## Exercise prompt
Sort through the entries below and pull out lines containing the word "Constants".

## Data extract
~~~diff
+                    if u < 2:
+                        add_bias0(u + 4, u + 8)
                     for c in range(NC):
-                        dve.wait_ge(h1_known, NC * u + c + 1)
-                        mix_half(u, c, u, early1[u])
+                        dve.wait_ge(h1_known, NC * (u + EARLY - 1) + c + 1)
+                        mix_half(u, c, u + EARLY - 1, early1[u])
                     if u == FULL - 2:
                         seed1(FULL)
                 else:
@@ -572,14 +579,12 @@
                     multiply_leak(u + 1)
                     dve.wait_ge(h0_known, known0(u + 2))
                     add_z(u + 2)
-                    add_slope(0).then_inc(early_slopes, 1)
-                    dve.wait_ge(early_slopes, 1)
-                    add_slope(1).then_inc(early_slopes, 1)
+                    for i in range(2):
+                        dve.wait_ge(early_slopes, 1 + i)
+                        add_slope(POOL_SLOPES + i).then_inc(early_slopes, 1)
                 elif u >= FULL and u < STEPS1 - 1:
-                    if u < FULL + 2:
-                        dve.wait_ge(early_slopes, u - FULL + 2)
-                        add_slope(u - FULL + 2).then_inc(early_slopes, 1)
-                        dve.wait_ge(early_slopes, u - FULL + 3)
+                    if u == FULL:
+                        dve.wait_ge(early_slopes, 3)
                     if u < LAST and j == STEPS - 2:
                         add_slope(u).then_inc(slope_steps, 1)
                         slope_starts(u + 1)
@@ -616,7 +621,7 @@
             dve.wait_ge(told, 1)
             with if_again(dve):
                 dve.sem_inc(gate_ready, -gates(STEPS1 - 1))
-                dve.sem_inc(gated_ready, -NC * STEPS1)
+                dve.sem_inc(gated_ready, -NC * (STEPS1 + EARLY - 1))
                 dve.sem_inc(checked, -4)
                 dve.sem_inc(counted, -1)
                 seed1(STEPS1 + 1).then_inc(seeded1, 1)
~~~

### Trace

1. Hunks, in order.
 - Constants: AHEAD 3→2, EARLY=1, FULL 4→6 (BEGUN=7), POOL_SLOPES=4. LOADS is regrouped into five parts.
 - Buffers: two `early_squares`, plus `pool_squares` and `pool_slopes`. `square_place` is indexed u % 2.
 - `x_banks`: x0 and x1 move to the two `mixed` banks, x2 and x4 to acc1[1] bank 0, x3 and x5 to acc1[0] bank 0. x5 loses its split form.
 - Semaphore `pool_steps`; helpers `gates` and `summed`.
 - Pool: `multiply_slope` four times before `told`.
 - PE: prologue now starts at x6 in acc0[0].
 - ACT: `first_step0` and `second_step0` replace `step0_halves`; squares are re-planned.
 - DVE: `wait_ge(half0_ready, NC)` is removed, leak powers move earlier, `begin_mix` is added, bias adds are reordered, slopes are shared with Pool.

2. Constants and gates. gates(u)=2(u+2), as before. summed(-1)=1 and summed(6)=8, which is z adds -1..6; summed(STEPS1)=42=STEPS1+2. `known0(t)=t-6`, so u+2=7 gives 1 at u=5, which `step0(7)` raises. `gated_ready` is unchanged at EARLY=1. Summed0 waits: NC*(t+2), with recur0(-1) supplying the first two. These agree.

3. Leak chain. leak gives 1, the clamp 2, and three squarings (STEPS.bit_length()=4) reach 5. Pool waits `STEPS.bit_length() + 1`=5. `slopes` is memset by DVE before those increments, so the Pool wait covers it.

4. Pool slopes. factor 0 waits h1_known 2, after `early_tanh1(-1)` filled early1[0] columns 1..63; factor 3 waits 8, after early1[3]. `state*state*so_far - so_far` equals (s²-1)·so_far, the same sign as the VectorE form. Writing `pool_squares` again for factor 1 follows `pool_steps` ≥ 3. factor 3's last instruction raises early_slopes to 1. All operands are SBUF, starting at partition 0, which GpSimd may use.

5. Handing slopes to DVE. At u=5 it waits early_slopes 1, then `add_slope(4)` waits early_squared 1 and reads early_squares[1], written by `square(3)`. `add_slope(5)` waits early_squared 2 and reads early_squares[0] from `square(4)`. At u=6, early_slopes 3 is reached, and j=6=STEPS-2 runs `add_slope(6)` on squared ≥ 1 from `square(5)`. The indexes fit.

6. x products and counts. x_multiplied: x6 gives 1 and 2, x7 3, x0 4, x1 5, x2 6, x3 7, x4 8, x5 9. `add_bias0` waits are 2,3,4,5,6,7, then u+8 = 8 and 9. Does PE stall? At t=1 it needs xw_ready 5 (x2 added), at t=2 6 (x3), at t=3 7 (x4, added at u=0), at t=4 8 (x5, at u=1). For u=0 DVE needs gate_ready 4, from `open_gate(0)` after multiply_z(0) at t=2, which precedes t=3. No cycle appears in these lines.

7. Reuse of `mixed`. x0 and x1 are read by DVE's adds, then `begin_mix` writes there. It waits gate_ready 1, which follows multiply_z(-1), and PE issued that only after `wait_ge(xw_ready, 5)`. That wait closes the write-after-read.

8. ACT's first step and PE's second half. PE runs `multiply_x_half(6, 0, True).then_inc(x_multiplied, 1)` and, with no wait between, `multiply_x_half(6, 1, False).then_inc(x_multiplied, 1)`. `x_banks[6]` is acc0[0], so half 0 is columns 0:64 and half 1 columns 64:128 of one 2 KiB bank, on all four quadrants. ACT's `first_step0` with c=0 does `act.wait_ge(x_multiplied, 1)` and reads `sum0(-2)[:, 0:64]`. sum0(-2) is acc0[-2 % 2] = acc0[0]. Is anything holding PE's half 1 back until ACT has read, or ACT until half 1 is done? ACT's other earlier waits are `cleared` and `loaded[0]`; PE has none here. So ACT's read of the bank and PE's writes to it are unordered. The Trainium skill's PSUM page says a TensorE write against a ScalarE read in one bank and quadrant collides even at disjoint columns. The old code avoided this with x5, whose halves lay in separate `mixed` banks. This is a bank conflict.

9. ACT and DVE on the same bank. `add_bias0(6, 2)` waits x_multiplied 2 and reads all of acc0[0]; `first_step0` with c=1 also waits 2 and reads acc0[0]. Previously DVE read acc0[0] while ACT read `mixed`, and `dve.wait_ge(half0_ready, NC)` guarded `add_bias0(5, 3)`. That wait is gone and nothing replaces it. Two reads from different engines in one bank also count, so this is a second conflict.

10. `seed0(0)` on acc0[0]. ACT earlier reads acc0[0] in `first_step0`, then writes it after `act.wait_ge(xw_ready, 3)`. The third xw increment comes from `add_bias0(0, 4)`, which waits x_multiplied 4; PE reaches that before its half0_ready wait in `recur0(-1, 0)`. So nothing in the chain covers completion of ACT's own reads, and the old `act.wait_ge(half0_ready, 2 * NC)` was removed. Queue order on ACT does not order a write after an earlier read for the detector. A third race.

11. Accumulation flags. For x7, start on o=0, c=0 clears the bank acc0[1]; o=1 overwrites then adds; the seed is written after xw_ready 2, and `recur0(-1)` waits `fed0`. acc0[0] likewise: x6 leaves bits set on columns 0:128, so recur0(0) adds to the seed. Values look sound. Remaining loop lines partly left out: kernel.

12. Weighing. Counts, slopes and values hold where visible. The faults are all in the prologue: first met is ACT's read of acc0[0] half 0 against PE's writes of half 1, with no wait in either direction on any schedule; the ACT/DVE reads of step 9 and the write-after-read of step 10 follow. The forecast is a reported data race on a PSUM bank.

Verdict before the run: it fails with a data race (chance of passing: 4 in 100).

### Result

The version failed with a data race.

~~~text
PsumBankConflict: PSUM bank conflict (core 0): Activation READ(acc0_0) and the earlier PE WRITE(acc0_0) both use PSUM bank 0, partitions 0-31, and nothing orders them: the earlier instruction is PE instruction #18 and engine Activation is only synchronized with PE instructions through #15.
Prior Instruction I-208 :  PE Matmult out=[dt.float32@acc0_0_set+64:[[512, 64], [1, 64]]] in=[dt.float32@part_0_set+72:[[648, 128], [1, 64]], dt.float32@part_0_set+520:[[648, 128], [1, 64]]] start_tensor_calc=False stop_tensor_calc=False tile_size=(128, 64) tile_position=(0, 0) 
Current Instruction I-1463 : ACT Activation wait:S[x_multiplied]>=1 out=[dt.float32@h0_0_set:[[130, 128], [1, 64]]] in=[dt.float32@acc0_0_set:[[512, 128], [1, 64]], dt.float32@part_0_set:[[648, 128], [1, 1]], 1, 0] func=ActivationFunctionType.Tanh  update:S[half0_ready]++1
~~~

## Exercise answer
 - Constants: AHEAD 3→2, EARLY=1, FULL 4→6 (BEGUN=7), POOL_SLOPES=4. LOADS is regrouped into five parts.
2. Constants and gates. gates(u)=2(u+2), as before. summed(-1)=1 and summed(6)=8, which is z adds -1..6; summed(STEPS1)=42=STEPS1+2. `known0(t)=t-6`, so u+2=7 gives 1 at u=5, which `step0(7)` raises. `gated_ready` is unchanged at EARLY=1. Summed0 waits: NC*(t+2), with recur0(-1) supplying the first two. These agree.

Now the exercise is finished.